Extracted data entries
########

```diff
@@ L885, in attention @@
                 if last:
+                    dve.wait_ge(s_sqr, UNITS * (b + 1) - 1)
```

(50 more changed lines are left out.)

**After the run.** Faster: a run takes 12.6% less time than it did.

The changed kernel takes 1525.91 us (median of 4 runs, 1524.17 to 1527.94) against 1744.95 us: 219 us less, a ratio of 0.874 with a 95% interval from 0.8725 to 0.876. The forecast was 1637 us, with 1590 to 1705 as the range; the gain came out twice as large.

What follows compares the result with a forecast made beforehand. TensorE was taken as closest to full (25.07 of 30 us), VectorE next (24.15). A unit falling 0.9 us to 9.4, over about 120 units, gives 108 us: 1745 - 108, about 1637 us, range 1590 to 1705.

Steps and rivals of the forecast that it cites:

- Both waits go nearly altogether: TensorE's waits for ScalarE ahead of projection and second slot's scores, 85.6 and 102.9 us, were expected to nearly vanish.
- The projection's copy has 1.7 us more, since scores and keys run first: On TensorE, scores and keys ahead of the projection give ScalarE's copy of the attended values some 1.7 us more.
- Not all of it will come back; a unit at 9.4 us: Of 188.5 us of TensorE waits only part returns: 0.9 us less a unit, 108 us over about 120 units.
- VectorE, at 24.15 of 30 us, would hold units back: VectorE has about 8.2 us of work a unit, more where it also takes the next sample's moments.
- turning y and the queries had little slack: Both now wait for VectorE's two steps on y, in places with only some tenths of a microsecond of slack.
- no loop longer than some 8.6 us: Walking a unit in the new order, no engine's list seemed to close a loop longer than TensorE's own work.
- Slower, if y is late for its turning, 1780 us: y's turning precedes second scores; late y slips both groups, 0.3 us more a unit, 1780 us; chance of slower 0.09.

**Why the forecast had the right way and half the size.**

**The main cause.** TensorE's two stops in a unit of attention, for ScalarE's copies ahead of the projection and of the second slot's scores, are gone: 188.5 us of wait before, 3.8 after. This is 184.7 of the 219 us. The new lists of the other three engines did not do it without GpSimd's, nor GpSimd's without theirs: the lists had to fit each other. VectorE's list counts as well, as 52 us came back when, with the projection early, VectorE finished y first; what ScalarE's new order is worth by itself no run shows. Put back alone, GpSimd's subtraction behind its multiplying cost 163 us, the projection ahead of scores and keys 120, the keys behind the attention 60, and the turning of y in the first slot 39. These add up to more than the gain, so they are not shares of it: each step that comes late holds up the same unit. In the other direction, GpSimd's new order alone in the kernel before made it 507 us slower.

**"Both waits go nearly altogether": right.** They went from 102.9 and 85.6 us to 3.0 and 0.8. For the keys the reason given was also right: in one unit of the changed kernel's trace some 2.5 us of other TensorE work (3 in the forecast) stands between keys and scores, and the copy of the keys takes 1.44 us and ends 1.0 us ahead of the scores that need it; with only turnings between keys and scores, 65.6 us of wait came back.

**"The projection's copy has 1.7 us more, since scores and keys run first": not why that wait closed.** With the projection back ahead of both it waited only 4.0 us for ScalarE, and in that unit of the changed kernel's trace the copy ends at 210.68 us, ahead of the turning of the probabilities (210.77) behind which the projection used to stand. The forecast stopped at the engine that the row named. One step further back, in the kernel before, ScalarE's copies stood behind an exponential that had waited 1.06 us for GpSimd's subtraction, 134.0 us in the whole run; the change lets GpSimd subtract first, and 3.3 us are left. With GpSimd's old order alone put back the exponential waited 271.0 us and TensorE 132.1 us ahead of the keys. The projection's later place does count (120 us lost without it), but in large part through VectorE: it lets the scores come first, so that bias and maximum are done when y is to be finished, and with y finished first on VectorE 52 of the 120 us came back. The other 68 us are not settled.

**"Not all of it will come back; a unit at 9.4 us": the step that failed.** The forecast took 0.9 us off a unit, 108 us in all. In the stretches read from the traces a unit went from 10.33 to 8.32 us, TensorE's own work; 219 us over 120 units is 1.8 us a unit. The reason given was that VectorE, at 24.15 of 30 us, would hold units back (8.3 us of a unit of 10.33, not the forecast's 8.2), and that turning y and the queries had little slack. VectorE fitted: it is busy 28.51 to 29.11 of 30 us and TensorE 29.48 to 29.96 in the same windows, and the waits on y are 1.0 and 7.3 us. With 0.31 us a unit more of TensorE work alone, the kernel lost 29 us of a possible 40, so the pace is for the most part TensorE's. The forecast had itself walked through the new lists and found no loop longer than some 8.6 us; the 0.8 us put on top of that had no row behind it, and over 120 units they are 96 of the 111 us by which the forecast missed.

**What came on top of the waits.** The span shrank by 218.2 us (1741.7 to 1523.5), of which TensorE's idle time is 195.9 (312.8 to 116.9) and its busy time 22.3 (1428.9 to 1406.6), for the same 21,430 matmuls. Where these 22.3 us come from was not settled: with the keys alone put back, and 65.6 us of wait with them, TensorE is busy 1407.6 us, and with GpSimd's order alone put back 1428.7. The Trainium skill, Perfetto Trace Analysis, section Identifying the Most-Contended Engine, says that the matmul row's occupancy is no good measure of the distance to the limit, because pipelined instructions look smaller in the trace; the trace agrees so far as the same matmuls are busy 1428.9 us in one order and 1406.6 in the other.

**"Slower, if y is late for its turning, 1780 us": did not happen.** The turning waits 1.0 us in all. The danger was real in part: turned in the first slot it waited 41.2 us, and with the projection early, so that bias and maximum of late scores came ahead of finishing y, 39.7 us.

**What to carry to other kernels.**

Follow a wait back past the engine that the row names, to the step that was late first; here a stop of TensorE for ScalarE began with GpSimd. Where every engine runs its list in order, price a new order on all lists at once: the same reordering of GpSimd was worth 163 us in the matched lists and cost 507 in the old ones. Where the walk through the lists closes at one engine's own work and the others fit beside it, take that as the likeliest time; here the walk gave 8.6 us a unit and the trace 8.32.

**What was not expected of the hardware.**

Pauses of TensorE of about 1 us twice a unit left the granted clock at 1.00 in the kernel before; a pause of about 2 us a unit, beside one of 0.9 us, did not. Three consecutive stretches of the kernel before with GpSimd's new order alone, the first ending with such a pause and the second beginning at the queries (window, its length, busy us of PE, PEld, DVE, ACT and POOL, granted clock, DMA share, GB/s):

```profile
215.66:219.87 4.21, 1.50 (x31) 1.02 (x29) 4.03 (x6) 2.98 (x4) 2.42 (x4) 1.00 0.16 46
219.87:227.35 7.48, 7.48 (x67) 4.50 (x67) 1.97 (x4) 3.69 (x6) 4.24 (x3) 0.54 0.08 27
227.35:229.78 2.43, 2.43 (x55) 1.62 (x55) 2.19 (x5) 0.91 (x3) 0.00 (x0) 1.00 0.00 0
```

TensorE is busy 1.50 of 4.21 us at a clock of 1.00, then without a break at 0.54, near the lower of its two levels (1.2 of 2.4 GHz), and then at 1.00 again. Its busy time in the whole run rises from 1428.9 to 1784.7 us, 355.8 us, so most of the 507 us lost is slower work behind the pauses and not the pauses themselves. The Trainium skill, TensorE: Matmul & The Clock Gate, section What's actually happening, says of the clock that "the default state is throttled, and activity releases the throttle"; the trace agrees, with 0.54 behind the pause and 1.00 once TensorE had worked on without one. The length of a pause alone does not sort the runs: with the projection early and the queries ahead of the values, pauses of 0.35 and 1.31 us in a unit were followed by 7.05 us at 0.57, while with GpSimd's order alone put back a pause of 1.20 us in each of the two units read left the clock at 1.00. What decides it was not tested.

########

• **WHAT NEEDS TO BE DONE**
Please return the lines above that run from the line containing "y, 39.7 us." to the line containing "to other kernels.**", inclusive, exactly and with no other lines.

• **SOLUTION**
**"Slower, if y is late for its turning, 1780 us": did not happen.** The turning waits 1.0 us in all. The danger was real in part: turned in the first slot it waited 41.2 us, and with the projection early, so that bias and maximum of late scores came ahead of finishing y, 39.7 us.

**What to carry to other kernels.**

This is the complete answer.